設定方法はライブラリごとに異なりますが、大体どれも簡単にできるはずです。

resolve = lambda do |uri|
  path = uri.path[1..]
  JSON.parse(File.read(path))
end

schemer = JSONSchemer.schema(schema, ref_resolver: resolve)
{
  "$schema": "https://json-schema.org/draft/2020-12/schema",
  "properties": {
    "author": {
      "$ref": "user.json"
    },
    "approver": {
      "$ref": "user.json"
    }
  }
}

また、"$ref": には外部のURLを指定することもできます。

{
  "$schema": "https://json-schema.org/draft/2020-12/schema",
  "properties": {
    "author": {
      "$ref": "https://example.com/schemas/address"
    },
    "approver": {
      "$ref": "https://example.com/schemas/address"
    }
  }
}

条件分岐: "if": / "then":"allOf":

現在のJSON Schemaでは条件分岐も表現できます。

ここで「スキーマ定義言語でどうやって条件式を表現するんだ?DSLがあるのか?」と思うかも知れません。「"if": で指定したスキーマに合致したら、"then":のスキーマにも合致しなければならない("if":に合致しない場合は単に無視される)」という形で表現します。

そして"allOf":は「"allOf":に指定したスキーマ全てに合致すること」を宣言するので、"if": / "then":"allOf": を組み合わせて、プログラミング言語でいう switch文のような内容も以下のように書けます。

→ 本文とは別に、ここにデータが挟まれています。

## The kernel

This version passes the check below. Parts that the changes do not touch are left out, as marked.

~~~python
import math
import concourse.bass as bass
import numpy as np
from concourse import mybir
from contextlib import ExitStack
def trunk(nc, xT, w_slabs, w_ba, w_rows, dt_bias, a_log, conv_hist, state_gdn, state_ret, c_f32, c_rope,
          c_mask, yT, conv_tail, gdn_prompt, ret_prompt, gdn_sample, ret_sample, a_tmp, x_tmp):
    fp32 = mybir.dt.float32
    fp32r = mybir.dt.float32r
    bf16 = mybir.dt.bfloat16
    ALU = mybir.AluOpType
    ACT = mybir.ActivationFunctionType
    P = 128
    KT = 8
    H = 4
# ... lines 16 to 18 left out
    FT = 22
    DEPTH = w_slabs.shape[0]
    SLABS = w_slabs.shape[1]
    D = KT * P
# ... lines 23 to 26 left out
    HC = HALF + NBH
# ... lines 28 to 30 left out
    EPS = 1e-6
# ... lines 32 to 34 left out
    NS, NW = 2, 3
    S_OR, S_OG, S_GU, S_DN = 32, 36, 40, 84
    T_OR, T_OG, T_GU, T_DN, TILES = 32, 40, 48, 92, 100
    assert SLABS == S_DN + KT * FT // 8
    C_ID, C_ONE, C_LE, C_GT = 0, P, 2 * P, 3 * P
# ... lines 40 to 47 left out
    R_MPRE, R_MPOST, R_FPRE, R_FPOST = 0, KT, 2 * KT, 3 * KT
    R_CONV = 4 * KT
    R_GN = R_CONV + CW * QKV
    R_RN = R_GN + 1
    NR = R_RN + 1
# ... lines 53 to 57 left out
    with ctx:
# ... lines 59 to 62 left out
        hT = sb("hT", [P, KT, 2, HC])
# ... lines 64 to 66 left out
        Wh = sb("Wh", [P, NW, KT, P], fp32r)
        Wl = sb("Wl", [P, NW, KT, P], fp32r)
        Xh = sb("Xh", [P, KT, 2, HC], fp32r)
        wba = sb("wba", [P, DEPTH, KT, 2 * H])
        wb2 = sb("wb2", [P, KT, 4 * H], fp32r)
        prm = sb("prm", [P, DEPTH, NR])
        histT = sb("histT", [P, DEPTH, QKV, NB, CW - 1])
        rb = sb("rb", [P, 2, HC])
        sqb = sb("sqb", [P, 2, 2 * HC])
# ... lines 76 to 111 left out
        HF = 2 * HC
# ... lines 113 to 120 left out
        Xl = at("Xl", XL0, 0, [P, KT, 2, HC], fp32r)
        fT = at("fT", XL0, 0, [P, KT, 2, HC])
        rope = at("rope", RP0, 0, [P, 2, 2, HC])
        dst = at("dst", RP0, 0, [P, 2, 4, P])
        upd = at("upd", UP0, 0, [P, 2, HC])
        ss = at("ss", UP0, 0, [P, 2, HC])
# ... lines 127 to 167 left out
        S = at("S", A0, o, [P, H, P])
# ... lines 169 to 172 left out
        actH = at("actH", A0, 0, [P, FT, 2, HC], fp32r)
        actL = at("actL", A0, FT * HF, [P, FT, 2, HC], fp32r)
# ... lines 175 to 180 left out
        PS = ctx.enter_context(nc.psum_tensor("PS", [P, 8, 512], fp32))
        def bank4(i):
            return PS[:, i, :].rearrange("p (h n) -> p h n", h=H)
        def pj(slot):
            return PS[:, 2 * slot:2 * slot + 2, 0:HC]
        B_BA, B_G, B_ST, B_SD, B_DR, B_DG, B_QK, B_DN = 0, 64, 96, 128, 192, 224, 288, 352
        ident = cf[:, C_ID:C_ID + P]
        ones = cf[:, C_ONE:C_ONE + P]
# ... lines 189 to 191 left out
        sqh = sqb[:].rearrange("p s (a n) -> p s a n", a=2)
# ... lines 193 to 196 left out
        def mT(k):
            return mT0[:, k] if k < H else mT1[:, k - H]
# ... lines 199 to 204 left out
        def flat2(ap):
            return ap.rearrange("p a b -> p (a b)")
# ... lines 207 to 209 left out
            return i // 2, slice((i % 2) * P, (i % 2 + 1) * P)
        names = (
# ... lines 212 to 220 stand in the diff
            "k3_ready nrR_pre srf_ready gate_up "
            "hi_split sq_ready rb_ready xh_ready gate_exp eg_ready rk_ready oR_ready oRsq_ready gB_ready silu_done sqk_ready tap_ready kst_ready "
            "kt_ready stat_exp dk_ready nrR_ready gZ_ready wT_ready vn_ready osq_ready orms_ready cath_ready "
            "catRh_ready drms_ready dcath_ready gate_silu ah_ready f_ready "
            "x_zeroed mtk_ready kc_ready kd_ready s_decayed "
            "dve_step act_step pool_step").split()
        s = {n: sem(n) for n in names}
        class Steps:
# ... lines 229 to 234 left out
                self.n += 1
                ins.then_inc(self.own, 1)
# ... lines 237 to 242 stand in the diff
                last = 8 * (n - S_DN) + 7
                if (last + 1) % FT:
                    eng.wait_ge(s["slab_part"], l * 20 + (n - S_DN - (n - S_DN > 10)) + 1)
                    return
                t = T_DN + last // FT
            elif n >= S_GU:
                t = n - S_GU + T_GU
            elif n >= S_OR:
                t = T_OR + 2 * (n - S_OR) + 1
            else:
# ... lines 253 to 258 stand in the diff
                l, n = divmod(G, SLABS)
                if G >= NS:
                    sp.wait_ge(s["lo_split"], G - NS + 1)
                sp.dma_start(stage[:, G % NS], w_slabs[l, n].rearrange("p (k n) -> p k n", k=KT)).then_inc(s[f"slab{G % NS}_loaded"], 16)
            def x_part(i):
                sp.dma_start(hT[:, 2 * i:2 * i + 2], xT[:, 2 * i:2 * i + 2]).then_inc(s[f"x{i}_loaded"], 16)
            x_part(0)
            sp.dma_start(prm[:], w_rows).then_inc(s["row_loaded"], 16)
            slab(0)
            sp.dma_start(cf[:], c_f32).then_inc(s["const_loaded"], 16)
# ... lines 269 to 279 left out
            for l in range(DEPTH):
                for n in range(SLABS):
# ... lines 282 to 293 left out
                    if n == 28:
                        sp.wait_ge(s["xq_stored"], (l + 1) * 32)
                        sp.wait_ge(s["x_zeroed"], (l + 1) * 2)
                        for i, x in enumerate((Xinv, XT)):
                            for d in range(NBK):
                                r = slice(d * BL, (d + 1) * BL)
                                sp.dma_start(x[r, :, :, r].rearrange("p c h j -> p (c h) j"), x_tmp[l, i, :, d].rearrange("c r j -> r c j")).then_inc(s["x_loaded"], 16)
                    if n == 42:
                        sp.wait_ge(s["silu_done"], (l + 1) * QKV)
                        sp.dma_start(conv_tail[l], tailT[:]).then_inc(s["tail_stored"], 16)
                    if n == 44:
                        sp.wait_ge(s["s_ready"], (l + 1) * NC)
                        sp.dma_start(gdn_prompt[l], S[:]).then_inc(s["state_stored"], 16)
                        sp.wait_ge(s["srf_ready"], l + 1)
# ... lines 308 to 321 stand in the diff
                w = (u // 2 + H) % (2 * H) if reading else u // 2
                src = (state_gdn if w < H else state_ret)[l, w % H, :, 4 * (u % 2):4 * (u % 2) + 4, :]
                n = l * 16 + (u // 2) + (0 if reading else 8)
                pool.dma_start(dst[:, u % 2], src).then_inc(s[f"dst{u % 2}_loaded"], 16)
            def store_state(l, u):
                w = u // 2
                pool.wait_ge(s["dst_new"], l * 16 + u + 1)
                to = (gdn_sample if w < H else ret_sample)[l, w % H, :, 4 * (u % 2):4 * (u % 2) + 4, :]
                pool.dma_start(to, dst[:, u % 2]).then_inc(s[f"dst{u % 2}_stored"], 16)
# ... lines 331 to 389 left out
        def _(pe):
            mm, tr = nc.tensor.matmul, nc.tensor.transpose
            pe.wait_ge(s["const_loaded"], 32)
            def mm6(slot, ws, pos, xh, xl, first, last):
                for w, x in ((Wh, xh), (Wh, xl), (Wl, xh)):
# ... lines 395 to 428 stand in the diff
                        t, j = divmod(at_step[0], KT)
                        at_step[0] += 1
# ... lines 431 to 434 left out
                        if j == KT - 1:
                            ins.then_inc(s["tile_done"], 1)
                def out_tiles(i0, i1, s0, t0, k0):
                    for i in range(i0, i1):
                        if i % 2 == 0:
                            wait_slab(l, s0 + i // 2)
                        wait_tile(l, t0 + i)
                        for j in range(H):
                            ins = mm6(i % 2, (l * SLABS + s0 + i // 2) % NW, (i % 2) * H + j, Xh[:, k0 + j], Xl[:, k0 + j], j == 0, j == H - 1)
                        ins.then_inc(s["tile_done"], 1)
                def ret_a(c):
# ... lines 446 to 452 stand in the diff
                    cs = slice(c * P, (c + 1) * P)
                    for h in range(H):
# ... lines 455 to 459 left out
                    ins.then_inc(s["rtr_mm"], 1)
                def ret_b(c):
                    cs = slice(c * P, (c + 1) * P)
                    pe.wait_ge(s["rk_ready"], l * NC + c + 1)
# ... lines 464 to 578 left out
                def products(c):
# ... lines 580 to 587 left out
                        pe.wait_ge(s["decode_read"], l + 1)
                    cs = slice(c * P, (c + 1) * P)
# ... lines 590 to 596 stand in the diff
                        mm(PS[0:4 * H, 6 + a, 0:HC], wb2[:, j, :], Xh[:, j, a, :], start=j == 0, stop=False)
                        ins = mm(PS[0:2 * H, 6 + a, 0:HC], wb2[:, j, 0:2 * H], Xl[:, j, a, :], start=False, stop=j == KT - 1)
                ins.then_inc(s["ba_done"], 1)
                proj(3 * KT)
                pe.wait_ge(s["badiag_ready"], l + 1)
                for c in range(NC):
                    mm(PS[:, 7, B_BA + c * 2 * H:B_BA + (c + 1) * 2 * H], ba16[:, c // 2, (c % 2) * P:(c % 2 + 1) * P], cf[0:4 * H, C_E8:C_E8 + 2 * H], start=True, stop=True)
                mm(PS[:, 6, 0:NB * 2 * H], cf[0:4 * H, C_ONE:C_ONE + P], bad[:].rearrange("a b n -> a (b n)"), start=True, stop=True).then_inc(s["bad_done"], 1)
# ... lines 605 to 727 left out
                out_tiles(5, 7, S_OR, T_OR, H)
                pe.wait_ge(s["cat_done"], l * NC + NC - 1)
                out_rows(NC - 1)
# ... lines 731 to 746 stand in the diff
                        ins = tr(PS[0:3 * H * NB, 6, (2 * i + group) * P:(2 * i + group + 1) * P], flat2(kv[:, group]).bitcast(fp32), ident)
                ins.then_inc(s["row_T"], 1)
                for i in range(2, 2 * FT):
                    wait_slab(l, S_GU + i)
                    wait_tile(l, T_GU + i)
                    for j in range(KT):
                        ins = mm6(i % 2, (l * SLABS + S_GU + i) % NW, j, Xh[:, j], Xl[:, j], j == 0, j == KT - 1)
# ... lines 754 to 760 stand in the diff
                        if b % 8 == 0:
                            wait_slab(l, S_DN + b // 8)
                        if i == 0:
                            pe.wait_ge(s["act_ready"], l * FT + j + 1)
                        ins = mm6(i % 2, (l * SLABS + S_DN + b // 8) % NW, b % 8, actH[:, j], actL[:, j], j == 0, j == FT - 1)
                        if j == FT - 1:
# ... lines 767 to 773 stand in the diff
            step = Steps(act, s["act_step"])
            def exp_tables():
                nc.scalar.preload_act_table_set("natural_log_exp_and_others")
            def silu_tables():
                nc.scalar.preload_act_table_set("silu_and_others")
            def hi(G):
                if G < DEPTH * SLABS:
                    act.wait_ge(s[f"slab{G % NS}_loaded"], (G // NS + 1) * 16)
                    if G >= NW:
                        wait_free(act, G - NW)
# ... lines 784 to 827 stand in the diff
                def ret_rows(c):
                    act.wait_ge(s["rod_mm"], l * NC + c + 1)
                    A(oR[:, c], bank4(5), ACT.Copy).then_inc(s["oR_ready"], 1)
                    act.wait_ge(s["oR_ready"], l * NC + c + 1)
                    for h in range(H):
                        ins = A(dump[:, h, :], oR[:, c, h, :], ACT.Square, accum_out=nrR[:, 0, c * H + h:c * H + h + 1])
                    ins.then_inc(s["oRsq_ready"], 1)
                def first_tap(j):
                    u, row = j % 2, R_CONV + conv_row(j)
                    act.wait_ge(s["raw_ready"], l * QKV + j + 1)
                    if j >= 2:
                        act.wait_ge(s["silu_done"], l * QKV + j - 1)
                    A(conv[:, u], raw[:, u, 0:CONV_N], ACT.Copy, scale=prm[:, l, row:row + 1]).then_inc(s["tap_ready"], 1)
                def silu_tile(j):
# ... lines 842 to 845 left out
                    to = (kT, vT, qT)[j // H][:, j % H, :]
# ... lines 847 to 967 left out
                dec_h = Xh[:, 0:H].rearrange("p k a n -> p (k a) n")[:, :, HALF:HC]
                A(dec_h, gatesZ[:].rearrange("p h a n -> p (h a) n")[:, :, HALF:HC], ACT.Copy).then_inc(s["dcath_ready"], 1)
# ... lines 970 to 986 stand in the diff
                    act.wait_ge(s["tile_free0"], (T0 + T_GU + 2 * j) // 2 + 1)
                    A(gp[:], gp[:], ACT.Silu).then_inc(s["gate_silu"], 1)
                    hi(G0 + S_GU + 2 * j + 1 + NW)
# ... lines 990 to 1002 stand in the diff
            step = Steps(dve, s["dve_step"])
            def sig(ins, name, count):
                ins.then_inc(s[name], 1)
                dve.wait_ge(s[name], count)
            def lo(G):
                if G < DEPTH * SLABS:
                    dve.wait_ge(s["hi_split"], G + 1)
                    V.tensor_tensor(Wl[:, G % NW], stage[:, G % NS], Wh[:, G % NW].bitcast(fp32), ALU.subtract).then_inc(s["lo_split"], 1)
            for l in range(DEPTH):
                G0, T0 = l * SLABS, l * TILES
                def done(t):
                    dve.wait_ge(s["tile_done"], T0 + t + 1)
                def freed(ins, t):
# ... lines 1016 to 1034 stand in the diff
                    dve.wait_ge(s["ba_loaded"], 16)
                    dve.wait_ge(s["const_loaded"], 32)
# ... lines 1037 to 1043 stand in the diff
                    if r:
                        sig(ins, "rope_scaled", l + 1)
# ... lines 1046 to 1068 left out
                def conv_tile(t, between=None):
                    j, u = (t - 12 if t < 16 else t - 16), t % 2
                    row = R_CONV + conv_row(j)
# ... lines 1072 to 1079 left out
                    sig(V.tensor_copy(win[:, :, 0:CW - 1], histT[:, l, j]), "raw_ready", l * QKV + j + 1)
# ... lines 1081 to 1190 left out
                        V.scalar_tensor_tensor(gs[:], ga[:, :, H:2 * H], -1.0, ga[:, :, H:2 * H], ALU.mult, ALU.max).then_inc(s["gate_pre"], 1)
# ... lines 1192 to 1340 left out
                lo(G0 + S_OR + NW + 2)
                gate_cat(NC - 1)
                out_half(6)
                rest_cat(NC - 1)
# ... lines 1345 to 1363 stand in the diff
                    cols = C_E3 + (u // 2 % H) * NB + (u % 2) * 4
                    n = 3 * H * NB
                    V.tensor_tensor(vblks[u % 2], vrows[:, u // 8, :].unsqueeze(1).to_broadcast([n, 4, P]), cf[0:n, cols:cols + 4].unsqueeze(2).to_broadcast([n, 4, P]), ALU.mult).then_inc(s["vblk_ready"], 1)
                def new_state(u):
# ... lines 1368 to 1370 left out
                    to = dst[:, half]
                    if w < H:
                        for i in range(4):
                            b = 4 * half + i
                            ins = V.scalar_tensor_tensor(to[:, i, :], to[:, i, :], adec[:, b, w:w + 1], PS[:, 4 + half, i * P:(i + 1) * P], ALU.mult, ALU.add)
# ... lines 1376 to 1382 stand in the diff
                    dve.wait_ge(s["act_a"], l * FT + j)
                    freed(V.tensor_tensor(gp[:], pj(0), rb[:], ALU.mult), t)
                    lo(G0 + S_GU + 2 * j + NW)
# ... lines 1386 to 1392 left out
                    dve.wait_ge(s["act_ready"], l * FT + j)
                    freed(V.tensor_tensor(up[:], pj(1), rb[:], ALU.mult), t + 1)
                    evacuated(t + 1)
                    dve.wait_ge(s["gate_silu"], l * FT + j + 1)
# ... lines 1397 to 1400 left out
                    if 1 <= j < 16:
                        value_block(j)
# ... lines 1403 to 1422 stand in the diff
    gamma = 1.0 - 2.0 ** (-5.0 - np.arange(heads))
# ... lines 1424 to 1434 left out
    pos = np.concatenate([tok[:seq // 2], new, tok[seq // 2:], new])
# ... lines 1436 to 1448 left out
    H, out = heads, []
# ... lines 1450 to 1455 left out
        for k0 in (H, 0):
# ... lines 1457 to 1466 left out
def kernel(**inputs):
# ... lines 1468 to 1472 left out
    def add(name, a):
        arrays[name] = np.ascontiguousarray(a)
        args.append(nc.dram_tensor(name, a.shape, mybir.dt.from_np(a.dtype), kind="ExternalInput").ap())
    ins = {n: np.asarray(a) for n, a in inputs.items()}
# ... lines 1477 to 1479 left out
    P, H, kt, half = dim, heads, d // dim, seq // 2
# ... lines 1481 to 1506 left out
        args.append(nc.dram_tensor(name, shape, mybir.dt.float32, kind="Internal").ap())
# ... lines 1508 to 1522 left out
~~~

なお(もちろん)"else":"anyOf":(OR)、"oneOf":(XOR)、 "not": (NOT)も提供されています。

{
  "$schema": "https://json-schema.org/draft/2020-12/schema",
  "$comment": "notificationType=userならemailが必須、notificationType=teamならteamCodeincludeSubteamが必須になる"
  "properties": {
    "kind": {
      "enum": [
        "user",
        "team"
      ]
    },
    "email": {
      "type": "string",
      "format": "email"
    },
    "teamCode": {
      "type": "string"
    },
    "includeSubteam": {
      "type": "boolean"
    },
    "allOf": [
      {
        "if": {
          "notificationType": {
            "const": "user"
          },
          "then": {
            "required": ["email"]
          }
        }
      },
      {
        "if": {
          "notificationType": {
            "const": "team"
          },
          "then": {
            "required": ["teamCode", "includeSubteam"]
          }
        }
      }
    ]
  }
}

最新のJSON Schemaを知るには?

公式サイトのDocページにすべての文法が網羅されています。

各プログラミング言語のライブラリは公式サイトのImplementationページにリストアップされています。